Роль лучевой терапии при выбухающей дерматофибросаркоме не определена; она может быть полезна при неполно удаленной опухоли, имеющей крупные размеры или высокую степень злокачественности, а также больным с наличием противопоказаний к операции. В то же время сообщалось, что в ряде случаев лучевая терапия приводит к более злокачественному течению выбухающей дерматофибросаркомы, в том числе к развитию на ее фоне изменений по типу фибросаркомы. Неэффективность химиотерапии объясняют медленным ростом опухоли.
С учетом возможности поздних рецидивов больные выбухающей дерматофибросаркомой нуждаются в длительном наблюдении (каждые 3-6 мес в течение 3 лет, затем ежегодно в течение всей жизни). При повторных рецидивах в связи с высоким риском поражения легких осмотр должен проводиться чаще.

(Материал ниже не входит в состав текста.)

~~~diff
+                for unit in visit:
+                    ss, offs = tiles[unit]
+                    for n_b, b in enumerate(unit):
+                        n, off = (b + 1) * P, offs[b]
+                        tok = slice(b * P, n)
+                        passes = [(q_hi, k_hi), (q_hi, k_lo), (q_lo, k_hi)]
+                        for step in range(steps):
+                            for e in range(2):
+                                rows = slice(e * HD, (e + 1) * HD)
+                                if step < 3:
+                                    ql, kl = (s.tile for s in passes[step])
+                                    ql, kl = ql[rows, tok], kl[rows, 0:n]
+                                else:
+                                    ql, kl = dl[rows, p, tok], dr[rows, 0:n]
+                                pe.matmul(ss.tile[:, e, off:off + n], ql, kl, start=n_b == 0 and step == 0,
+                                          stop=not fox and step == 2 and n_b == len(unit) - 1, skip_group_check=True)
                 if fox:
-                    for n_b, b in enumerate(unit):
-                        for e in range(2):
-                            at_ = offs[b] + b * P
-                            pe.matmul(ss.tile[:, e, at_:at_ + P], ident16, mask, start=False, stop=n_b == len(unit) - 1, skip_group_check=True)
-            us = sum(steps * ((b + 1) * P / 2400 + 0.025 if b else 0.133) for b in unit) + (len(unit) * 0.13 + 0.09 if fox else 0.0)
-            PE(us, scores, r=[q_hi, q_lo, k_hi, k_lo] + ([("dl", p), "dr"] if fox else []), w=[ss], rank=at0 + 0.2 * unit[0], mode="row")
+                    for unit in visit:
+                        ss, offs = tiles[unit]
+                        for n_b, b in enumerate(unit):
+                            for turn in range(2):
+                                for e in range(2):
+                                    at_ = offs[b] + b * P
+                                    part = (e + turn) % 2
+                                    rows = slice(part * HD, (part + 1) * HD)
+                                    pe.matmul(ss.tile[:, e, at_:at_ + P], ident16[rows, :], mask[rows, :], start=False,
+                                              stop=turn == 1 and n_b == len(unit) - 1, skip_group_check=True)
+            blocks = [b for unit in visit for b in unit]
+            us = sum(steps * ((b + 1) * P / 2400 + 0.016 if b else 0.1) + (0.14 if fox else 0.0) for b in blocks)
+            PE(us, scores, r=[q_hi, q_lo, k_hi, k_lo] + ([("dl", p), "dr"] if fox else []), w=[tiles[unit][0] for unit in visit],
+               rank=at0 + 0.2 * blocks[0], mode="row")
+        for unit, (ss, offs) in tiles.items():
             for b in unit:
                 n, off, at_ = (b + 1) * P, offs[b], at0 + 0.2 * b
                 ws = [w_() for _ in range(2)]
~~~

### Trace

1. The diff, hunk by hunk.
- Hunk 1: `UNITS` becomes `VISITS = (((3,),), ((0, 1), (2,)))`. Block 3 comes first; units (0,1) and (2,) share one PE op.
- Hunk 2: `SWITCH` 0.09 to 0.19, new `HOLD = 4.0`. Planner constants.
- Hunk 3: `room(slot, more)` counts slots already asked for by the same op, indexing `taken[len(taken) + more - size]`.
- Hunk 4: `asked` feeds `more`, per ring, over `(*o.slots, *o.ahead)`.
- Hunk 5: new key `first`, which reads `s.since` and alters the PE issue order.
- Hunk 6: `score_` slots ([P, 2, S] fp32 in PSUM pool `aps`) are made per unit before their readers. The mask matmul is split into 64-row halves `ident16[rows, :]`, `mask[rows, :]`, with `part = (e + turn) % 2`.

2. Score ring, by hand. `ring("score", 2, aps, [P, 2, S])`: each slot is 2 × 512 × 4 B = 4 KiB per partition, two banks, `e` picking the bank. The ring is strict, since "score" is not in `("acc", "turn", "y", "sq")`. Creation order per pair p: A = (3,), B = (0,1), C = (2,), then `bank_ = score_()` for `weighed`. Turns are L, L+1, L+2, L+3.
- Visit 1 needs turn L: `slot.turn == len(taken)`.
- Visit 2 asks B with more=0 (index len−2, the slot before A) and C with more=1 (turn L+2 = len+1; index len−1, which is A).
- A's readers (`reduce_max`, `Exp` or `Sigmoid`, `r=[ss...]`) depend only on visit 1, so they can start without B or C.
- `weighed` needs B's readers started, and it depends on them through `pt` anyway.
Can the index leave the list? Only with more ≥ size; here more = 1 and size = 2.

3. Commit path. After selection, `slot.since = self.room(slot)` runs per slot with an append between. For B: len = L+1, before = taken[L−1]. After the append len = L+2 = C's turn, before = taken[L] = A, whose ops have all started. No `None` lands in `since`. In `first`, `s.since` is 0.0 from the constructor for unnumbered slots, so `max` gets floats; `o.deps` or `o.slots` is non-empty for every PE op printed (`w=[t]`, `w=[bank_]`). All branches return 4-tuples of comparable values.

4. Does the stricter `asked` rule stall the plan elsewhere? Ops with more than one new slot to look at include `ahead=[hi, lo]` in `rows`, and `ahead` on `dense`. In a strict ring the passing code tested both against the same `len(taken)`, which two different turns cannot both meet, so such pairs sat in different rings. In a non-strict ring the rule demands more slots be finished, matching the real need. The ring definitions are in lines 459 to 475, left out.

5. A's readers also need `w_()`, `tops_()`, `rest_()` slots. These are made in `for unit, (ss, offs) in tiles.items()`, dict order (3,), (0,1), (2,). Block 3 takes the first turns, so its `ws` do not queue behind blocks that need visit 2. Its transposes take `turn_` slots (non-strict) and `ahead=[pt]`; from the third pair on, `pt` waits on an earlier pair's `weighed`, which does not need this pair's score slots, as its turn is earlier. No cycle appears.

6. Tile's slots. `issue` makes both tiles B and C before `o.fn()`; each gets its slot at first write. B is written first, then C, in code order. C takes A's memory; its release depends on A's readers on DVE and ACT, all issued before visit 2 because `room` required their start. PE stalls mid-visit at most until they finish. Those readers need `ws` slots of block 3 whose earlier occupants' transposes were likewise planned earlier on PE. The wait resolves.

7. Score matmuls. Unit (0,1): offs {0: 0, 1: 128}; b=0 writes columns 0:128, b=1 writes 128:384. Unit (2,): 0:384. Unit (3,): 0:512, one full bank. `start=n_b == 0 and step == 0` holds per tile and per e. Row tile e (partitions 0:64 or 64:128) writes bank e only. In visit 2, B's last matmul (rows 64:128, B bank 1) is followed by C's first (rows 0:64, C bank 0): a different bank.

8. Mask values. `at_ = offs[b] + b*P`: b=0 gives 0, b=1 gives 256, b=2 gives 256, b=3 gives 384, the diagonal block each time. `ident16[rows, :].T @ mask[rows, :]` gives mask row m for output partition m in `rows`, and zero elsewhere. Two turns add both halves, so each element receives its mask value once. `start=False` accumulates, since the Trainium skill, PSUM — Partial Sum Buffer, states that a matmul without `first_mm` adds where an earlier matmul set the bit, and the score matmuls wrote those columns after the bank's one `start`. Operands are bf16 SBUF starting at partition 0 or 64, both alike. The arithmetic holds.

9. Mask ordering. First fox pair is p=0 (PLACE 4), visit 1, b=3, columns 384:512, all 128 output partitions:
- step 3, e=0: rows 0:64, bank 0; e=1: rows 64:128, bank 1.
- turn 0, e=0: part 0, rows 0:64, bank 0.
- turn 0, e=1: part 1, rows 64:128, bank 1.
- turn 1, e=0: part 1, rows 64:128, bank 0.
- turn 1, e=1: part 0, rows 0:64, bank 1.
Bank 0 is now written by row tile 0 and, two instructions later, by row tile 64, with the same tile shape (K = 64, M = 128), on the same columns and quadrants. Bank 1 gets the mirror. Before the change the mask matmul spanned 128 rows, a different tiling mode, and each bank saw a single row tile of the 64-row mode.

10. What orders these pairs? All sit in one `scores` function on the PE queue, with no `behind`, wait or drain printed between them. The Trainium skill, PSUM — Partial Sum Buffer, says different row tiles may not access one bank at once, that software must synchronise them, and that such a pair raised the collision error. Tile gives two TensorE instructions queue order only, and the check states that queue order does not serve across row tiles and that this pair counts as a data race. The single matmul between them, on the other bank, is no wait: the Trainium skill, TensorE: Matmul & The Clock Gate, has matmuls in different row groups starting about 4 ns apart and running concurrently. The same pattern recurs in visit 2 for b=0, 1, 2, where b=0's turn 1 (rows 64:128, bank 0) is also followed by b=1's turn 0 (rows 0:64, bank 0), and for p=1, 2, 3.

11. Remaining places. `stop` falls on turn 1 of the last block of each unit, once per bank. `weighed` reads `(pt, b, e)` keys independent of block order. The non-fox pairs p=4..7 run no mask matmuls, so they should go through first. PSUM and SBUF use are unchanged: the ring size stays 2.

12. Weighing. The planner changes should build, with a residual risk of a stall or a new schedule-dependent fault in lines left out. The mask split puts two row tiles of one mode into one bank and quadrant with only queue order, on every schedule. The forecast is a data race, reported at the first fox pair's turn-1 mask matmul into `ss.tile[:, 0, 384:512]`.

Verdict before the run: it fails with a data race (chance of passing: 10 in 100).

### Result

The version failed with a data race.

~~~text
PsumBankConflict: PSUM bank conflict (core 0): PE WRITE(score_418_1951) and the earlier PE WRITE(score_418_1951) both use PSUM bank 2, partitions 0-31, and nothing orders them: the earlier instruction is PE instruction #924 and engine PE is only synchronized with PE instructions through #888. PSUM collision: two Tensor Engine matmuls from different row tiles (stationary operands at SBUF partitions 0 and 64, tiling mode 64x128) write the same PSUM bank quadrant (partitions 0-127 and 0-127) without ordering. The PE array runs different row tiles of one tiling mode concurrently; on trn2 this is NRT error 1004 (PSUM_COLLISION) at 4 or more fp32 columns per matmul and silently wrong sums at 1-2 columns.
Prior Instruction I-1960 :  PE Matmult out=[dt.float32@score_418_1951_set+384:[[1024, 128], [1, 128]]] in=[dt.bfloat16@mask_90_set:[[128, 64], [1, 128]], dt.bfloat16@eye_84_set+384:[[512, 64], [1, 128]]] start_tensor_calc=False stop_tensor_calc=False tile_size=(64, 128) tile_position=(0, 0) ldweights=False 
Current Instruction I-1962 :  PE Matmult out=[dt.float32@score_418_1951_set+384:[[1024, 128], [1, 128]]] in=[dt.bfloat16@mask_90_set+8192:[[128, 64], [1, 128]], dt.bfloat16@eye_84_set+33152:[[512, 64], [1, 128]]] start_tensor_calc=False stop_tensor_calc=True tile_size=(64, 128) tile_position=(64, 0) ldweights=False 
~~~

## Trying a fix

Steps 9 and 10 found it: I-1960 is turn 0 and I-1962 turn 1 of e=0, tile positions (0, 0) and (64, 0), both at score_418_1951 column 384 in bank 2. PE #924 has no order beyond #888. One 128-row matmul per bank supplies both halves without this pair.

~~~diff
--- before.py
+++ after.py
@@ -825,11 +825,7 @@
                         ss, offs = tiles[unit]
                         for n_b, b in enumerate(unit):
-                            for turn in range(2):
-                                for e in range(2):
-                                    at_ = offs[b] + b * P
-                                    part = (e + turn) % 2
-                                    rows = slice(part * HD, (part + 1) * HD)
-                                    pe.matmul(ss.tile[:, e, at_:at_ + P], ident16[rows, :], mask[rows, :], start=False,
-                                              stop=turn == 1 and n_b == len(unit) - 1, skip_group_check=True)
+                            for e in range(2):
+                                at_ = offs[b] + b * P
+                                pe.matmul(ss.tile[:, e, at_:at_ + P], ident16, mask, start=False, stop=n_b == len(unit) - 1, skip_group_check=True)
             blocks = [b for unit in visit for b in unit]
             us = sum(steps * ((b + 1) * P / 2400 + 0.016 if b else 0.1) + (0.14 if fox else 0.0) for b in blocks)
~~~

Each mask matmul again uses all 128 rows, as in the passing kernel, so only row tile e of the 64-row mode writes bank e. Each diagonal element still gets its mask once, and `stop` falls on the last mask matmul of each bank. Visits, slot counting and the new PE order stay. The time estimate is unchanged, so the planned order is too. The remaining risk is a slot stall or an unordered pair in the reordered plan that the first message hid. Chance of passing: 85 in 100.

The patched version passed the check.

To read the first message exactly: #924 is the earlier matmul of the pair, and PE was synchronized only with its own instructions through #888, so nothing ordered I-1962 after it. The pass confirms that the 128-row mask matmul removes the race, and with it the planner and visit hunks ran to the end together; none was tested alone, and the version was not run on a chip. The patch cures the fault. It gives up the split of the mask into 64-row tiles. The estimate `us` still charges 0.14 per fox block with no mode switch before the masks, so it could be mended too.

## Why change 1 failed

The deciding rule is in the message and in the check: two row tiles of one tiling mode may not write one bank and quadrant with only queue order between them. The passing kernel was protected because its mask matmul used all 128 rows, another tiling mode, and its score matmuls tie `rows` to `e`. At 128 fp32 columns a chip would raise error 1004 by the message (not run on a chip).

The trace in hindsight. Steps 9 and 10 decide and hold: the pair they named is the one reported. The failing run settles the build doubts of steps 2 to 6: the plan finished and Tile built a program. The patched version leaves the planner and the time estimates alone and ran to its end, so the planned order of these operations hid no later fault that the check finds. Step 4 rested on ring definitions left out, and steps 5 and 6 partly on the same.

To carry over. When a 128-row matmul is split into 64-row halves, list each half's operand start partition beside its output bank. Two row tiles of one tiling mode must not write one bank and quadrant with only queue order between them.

Выбухающая дерматофибросаркома
Выбухающая дерматофибросаркома – злокачественная опухоль соединительнотканного происхождения. Склонна к медленному росту и инвазии в окружающие ткани. Отдаленные метастазы встречаются редко. Обычно выбухающая дерматофибросаркома локализуется в области туловища или верхнего плечевого пояса. На начальной стадии представляет собой плотное красноватое, багрово-синюшное или коричневатое пятно. В течение нескольких лет или десятилетий превращается в узловатое опухолевидное образование, выступающее над поверхностью кожи. Диагноз устанавливается на основании анамнеза, данных осмотра и результатов дополнительных исследований. Лечение оперативное.
Общие сведения
Выбухающая дерматофибросаркома (бугристая фибросаркома кожи, дерматофибросаркома Дарье-Феррана, рецидивирующая дерматофибромиома) – редкая соединительнотканная опухоль средней степени злокачественности. В качестве самостоятельного заболевания впервые была описана в 1924 году. Выбухающая дерматофибросаркома растет в течение нескольких лет или даже десятилетий, не склонна к метастазированию, постепенно внедряется в подлежащие ткани. Метастазы, как правило, выявляются только после многократных рецидивов. Чаще поражает людей молодого и среднего возраста. В 10% случаев диагностируется у детей. Мнения исследователей о распространенности у мужчин и женщин разнятся. Одни специалисты считают, что выбухающая дерматофибросаркома одинаково часто поражает представителей обоих полов, другие полагают, что женщины страдают в 2-4 раза реже мужчин. Лечение осуществляют специалисты в области онкологии и дерматологии.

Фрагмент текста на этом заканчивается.